Все, кто близко сталкивался с Фоминым, начали замечать странности в его поведении: он читал днем, ночью, за обедом, стол и топчан в юрте завалил книгами, собранными по всему строительному городку. Но их оказалось мало, и он через шоферов получил еще целый тюк из Алма-Аты. Речь его сделалась отрывистой и подчас путаной, лицо — болезненно озабоченным.

Инженер Леднев, бригадир Гусев, предрабочкома Козинов явились к Фомину и застали его за разрезанием новой книги. «Не будет, должно быть, этому конца», — подумали они и обменялись многозначительным покашливанием.

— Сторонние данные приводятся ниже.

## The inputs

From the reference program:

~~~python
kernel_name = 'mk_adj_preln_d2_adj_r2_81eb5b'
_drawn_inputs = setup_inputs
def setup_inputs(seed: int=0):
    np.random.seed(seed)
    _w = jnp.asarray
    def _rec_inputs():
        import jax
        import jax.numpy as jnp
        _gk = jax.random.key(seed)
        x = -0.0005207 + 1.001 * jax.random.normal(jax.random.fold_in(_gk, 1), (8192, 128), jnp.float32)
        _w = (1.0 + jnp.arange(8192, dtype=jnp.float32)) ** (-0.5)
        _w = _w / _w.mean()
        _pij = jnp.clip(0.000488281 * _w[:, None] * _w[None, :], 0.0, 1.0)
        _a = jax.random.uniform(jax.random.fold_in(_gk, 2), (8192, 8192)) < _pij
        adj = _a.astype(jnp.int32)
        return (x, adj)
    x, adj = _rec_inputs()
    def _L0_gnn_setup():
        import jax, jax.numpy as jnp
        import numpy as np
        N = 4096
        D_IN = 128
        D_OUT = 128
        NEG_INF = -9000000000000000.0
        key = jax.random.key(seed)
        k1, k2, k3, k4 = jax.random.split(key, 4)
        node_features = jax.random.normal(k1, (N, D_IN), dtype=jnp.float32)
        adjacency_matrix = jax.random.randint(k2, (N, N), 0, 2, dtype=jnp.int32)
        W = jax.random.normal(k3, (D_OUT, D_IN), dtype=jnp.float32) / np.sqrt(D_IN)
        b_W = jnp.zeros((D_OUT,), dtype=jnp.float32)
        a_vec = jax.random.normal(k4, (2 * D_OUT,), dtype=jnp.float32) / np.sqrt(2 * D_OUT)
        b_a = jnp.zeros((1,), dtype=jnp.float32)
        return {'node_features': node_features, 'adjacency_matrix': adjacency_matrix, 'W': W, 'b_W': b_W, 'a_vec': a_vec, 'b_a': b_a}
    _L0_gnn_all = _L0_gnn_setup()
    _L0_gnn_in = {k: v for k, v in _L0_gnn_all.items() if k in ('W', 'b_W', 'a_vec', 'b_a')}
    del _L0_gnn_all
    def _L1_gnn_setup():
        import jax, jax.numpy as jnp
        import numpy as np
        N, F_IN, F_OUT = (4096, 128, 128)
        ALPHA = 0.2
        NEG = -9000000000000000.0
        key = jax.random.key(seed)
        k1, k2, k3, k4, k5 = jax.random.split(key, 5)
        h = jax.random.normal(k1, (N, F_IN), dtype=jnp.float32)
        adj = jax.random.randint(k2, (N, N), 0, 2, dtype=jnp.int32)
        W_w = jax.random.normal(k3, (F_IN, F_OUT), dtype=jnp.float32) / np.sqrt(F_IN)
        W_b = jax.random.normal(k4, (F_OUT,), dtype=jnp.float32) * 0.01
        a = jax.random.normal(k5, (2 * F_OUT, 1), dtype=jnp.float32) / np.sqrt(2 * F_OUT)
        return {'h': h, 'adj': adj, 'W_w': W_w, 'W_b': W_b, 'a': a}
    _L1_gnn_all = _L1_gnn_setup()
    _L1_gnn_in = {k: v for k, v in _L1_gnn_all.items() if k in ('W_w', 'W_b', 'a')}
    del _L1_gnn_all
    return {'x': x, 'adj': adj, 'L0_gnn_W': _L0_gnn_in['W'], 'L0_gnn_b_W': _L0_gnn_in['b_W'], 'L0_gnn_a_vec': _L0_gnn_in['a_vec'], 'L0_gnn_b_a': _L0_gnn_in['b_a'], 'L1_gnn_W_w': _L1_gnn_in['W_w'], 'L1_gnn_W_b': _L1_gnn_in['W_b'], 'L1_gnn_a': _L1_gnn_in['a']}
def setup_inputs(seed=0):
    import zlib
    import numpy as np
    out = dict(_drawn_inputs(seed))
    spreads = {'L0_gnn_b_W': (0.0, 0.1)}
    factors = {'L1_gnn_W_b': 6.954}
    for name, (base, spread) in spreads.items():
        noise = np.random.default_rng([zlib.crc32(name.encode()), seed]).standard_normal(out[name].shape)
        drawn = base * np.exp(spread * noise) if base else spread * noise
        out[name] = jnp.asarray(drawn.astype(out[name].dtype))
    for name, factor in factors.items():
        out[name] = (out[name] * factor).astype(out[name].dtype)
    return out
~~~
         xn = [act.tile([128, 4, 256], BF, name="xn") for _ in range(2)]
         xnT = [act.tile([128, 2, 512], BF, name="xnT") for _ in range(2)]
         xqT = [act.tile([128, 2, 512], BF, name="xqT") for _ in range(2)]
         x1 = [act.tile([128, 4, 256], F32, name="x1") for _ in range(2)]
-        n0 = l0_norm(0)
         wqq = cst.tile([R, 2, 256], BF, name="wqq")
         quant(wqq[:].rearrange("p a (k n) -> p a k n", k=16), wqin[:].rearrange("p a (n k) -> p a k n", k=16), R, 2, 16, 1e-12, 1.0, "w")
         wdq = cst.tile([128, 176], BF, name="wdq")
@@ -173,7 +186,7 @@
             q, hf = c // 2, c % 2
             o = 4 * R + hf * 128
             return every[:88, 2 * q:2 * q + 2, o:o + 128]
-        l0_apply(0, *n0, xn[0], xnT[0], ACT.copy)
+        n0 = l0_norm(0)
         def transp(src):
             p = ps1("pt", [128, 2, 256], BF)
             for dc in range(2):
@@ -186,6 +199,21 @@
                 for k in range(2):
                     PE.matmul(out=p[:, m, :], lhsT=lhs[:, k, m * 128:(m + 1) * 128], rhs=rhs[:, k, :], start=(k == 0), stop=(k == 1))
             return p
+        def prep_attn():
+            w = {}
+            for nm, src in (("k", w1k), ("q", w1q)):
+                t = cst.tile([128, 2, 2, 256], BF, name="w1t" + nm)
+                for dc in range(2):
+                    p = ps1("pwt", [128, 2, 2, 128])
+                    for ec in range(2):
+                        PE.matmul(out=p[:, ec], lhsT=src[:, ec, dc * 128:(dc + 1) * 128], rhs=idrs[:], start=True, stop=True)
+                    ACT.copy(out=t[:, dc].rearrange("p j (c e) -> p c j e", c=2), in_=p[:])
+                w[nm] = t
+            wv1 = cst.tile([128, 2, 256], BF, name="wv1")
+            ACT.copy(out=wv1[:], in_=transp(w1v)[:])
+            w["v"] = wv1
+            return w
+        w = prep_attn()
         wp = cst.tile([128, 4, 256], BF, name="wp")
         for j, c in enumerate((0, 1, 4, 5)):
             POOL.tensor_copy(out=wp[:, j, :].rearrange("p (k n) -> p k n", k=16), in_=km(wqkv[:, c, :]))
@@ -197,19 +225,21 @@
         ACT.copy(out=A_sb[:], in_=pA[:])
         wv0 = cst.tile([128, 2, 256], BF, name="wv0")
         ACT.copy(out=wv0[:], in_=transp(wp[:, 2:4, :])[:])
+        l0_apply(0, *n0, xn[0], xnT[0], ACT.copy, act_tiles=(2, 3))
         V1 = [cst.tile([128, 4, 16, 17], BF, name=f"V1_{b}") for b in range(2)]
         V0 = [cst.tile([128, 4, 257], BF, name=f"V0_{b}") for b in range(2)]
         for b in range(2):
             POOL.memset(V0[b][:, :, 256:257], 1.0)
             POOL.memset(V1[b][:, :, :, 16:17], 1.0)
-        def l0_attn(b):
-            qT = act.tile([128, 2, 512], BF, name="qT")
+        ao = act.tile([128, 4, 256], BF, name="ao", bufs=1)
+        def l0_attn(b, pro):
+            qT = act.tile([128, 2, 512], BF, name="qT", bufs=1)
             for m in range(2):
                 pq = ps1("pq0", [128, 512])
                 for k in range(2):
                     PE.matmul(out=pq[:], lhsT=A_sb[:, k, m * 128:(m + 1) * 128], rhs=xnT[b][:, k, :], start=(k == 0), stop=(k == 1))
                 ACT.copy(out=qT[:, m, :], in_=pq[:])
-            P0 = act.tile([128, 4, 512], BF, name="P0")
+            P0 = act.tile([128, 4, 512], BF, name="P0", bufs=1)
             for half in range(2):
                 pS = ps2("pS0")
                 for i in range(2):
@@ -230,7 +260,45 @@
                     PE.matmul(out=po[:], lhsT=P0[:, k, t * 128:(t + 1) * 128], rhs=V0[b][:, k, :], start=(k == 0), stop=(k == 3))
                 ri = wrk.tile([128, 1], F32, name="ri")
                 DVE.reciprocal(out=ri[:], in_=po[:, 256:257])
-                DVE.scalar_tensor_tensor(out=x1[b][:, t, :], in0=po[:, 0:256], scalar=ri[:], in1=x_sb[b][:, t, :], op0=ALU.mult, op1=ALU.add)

— Садитесь! — кивнул Фомин и выхватил из кучи том в старинном кожаном переплете. — Я хочу прочитать вам одну штучку.

— Мы не за этим, — грубовато осадил его Леднев, взял книгу и бросил назад в кучу. — Нужно обсудить коренизацию.

— Завтра, — предложил Фомин.

— Сегодня, немедленно! — настаивал Леднев. — Администрация больше не может терпеть поденщину.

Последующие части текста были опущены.